(Dataset excerpts)
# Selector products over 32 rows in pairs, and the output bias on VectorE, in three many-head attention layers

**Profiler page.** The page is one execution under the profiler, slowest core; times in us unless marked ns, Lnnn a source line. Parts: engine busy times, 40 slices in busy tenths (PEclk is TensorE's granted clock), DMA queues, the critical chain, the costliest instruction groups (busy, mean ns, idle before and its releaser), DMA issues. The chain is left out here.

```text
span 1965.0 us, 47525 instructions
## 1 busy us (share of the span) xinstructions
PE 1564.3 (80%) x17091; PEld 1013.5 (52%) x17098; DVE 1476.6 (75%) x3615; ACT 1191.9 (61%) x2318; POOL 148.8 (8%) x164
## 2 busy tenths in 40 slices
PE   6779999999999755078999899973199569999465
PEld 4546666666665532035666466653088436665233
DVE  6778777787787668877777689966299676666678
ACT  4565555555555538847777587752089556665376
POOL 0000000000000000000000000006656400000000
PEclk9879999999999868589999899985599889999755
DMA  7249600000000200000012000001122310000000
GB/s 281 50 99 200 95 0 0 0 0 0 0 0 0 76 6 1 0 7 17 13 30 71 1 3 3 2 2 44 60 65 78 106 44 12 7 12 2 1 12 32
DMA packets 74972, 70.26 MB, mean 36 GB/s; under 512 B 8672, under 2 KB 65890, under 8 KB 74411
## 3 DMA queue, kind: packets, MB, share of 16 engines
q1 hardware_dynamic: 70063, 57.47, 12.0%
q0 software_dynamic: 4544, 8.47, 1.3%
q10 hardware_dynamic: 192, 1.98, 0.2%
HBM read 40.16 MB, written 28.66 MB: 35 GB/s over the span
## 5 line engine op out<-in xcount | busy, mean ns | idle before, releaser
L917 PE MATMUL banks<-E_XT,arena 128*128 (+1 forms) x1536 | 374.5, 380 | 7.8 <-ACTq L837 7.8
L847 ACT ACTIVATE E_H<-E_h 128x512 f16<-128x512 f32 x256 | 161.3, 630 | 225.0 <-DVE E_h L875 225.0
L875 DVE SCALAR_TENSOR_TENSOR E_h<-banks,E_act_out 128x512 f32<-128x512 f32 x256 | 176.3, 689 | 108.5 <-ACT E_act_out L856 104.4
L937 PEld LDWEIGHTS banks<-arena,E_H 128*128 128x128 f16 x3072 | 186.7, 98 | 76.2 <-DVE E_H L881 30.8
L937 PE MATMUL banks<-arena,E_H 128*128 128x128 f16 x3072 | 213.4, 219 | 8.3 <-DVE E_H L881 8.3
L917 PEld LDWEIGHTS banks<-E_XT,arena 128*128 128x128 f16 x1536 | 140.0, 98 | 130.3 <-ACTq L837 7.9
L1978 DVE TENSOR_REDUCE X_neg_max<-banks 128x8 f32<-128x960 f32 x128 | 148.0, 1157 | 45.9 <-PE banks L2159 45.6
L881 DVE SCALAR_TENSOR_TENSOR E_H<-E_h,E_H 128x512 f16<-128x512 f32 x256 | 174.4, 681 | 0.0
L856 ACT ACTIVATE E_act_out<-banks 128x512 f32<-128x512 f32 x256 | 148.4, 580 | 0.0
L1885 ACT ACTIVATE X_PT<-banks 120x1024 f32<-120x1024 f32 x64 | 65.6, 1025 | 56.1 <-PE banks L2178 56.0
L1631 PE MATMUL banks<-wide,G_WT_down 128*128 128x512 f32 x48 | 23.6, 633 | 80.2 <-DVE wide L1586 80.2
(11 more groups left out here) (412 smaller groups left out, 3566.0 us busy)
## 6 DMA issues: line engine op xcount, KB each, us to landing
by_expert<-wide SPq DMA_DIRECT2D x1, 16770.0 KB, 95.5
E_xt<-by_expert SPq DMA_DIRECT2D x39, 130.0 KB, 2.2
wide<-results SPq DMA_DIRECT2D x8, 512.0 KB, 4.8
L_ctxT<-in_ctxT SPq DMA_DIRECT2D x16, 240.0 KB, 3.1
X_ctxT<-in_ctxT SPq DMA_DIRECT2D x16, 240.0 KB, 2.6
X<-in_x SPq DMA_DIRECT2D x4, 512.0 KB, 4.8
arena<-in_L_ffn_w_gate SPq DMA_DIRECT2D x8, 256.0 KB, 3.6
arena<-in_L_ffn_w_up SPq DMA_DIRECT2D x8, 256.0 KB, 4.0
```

_ACTIVITY:_
If a line in the records contains the word "POOL", copy it out.

_PROBLEM SOLUTION:_
PE 1564.3 (80%) x17091; PEld 1013.5 (52%) x17098; DVE 1476.6 (75%) x3615; ACT 1191.9 (61%) x2318; POOL 148.8 (8%) x164
POOL 0000000000000000000000000006656400000000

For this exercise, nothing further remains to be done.